*** Records shown Section Begins ***

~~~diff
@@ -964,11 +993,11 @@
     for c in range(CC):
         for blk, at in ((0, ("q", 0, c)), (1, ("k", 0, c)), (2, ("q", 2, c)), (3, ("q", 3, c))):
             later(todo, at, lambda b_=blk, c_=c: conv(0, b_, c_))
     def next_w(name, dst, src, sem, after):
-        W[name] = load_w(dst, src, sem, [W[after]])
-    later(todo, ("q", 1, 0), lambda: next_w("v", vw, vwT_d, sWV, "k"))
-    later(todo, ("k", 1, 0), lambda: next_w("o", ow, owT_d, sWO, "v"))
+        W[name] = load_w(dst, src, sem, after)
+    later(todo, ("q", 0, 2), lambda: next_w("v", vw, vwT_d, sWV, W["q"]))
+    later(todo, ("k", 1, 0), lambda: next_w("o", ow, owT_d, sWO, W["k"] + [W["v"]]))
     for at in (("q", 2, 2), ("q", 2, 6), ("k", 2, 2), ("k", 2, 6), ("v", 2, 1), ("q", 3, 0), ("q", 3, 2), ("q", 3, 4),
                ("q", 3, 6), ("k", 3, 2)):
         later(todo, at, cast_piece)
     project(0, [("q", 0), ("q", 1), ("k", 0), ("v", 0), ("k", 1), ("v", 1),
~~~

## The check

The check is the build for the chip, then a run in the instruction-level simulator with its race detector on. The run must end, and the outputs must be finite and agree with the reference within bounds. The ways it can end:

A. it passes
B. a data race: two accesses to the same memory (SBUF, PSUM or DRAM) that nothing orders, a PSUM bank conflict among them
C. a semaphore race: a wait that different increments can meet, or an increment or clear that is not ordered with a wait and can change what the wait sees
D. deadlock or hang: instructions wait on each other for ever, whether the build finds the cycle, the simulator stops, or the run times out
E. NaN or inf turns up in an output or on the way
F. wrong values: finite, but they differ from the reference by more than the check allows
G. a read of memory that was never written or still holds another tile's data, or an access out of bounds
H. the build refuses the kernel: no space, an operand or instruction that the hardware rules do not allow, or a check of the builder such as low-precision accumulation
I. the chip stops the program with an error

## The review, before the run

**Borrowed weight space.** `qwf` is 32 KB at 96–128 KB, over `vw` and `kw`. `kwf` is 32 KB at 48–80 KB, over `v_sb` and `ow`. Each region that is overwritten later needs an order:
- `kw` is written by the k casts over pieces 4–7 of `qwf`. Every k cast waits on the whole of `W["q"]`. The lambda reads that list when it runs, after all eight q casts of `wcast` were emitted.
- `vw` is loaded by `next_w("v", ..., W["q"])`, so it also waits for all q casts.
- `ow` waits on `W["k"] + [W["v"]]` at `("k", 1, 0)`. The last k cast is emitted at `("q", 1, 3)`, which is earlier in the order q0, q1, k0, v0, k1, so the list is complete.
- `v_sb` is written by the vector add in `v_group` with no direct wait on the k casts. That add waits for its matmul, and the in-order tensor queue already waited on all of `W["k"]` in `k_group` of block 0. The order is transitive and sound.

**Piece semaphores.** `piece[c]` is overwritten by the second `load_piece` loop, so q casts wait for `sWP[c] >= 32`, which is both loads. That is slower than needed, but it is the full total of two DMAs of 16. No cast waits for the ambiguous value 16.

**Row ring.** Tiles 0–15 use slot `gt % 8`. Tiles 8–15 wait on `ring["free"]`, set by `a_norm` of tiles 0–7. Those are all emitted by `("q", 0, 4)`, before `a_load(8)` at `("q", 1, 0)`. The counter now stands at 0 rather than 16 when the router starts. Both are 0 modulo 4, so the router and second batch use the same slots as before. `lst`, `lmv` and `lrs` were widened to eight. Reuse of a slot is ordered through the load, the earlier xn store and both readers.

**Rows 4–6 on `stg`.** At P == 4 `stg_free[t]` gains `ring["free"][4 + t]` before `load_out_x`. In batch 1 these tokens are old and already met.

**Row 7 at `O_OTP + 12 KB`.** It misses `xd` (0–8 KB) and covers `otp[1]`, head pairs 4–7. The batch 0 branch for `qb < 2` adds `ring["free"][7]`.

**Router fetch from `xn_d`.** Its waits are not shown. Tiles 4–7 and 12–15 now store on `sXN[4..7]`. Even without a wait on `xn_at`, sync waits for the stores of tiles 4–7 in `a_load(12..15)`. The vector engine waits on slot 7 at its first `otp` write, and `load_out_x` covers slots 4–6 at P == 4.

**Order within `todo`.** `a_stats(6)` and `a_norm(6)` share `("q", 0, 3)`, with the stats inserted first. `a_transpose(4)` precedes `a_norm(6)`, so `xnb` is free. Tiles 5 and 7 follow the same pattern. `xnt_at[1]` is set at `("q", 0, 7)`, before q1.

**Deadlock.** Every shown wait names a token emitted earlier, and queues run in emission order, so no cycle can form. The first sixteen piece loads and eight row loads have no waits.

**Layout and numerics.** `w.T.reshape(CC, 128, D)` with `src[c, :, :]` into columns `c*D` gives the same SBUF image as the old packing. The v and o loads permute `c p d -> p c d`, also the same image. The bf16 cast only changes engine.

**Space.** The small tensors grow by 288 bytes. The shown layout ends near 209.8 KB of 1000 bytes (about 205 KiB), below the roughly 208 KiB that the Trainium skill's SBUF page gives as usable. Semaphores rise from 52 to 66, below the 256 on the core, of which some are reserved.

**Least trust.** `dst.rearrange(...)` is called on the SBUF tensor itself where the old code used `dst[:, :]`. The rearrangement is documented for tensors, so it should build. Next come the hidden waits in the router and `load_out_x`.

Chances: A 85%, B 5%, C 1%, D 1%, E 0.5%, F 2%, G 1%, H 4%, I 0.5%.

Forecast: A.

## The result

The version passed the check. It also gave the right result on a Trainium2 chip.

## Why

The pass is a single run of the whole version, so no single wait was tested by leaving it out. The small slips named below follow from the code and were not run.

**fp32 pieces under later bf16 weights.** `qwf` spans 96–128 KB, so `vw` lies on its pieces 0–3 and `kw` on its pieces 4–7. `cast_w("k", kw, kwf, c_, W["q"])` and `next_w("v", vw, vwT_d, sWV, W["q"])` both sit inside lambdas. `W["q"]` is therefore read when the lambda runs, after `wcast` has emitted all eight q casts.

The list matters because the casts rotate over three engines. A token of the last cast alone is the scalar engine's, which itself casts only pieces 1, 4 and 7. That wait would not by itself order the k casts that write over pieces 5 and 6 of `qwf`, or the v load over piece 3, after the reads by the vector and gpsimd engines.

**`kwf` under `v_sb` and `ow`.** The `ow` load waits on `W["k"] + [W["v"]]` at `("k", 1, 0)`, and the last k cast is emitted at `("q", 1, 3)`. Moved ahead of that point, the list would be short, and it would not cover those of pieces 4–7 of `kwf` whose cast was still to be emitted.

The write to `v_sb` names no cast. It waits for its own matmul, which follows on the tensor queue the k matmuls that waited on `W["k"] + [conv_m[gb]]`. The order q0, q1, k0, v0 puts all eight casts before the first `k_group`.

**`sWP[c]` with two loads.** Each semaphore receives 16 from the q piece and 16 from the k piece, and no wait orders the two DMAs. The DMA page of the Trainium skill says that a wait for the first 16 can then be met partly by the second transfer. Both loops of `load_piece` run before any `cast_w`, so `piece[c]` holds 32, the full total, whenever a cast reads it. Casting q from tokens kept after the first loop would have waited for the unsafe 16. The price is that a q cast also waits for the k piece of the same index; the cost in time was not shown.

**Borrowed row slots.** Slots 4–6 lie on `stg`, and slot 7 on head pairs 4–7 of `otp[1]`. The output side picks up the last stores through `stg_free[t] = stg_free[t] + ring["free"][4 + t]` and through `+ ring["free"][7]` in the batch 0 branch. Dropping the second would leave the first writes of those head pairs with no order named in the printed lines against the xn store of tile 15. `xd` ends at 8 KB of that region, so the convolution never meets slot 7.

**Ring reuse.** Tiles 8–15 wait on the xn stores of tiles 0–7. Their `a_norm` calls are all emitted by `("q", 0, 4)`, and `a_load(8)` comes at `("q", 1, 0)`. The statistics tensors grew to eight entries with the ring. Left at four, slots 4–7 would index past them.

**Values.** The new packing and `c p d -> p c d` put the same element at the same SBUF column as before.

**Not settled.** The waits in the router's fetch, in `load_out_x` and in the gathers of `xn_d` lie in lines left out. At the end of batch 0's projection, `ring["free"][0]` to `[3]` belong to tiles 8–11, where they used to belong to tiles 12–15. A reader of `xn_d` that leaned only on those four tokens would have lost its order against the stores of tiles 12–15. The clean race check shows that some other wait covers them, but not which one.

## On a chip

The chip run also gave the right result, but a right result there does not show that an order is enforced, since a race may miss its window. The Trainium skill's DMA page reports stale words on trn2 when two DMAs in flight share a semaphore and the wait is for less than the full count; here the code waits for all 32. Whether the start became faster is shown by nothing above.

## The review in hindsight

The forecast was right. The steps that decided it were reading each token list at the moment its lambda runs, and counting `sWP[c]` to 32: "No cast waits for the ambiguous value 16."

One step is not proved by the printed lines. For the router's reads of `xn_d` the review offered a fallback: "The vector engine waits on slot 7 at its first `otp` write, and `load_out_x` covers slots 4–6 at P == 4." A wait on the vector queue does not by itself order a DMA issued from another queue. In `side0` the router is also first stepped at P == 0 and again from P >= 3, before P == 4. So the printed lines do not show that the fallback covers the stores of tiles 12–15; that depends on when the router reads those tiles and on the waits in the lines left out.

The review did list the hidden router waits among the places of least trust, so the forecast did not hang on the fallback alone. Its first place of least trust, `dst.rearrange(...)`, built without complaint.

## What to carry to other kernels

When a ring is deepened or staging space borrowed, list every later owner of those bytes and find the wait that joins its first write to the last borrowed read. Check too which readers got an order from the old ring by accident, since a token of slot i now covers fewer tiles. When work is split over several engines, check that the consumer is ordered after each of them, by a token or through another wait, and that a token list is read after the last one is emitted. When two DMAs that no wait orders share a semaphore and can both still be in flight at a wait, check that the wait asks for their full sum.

*** Records shown Section Ends ***

Directions -> Scan the entries for the word "data". Report each line that has it.

Output for this task ->
B. a data race: two accesses to the same memory (SBUF, PSUM or DRAM) that nothing orders, a PSUM bank conflict among them
G. a read of memory that was never written or still holds another tile's data, or an access out of bounds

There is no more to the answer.